The 3199del6 mutation was reported to the CF Consortium Mutation Database in 1998, and it was noted to occur on the same chromosome as I148T.28 Our data corroborate this finding since the CF patients with the deletion and I148T also carried one of three different severe CF alleles. One patient who was suspected of having CF did not carry 3199del6. Further investigation of the clinical phenotype indicated mild respiratory symptoms not exclusive to a diagnosis of CF. As no other pathogenic changes were identified when the entire gene was sequenced, it is possible that this patient does not have CF.

The 3199del6 deletion in exon 17a is in-frame and removes an isoleucine and a valine from the MSD2. There are no reports of the functional effect of 3199del6 on CFTR function. However, these two amino acids are conserved in several primates, but not in the mouse.29 Only the valine is conserved in the mouse, with the isoleucine replaced by a leucine.18 Screening 95 CF patients for 3199del6 did not identify the deletion, suggesting that it does not occur alone as a CF-causing allele. However, this relatively small study warrants additional testing of a larger population. The deletion is apparently a rare allele, inasmuch as it was identified in only 2 of 90 individuals who carried one copy of I148T and was not identified in 386 non-CF chromosomes. It appears most likely that 3199del6 arose on a chromosome that carried the I148T mutation, and thus all chromosomes that have the deletion also have I148T.

With more than 1000 sequence changes identified in the CFTR gene, some have been shown to occur on the same chromosome.1,30 Prediction of the functional and clinical effect of the single sequence change versus the complex allele will provide a substantial challenge. For example, the complex allele composed of R74W and D1270N is known to produce variable phenotypes. In vitro studies of chloride channel function showed that R74W has little deleterious effect and could be considered a polymorphism.31 D1270N has a more substantial effect on chloride channel function in this model, with the greatest effect observed in the cells containing the complex allele of R74W + D1270N. When in combination with a severe allele on the other chromosome, R74W + D1270N is disease-causing; it was identified in a male with CBAVD, rhinitis, and recurrent respiratory infections.32 However, it was also detected in a 25-year-old woman whose only clinical symptom of CF were two positive sweat chloride tests.33 In addition, genotyping programs that detect alleles of unknown functional consequence, and unknown population frequency, are at risk for erroneously reporting two changes in trans that are in fact a complex allele.
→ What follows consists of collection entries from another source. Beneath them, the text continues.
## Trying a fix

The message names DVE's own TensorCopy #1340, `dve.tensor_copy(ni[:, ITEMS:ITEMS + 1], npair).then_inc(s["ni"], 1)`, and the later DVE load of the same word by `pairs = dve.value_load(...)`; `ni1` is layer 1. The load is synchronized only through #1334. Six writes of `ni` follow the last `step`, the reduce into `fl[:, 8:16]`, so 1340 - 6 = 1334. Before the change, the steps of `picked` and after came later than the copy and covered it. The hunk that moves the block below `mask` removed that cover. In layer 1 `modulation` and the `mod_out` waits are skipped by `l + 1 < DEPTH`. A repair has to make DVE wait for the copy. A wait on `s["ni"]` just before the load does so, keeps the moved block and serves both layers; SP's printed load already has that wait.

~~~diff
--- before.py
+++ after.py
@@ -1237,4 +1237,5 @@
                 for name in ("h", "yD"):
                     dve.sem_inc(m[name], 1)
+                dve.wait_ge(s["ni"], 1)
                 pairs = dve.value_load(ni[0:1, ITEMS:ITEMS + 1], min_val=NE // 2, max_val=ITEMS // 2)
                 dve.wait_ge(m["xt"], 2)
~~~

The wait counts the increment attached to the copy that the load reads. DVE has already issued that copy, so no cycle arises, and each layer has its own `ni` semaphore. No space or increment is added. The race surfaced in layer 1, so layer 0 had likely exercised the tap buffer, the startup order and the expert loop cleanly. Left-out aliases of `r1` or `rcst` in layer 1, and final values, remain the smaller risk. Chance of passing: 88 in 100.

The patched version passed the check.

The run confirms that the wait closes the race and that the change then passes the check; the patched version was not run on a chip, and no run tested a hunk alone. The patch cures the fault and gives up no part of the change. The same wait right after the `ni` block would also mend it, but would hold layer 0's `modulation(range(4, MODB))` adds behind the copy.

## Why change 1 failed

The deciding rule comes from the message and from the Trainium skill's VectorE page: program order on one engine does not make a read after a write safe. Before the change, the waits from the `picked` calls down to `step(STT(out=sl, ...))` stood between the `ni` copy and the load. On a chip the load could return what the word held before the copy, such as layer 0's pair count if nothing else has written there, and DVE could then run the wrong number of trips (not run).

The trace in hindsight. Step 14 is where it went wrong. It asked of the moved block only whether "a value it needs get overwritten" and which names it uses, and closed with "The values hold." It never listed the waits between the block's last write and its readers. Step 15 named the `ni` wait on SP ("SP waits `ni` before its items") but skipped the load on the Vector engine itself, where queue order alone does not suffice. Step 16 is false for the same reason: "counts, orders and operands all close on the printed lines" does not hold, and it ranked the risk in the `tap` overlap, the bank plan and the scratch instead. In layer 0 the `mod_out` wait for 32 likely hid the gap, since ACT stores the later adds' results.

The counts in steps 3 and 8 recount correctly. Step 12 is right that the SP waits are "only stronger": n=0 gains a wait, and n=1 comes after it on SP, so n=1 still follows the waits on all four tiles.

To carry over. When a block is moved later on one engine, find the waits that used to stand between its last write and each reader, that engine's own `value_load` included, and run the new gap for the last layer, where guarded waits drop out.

We have now determined that the I148T allele occurs on at least three chromosomal backgrounds (I148T + 7T, I148T + 9T, and I148T + 9T + 3199del6) and that only the complex allele, I148T + 9T + 3199del6, appears to be associated with a classic CF phenotype. Our data do not support the occurrence of the deletion alone; therefore, we cannot assess whether the combination of the missense mutation and the deletion on the same chromosome is pathogenic or whether the entire phenotypic effect is due to the deletion. With the current recommended 25 mutation CF screening panel in place,20,21 we recommend that an I148T positive result be followed by reflex testing for the 3199del6 mutation until the data presented here and from other laboratories are reviewed by the ACMG/ACOG Committee. The presence of the complex allele in combination with another severe CF allele confers a CF phenotype, whereas I148T alone, even when a severe allele is on the other chromosome, confers no apparent phenotype. Long-term follow-up studies may be necessary to confidently rule out an association with I148T alone and single-organ or late-onset clinical expression.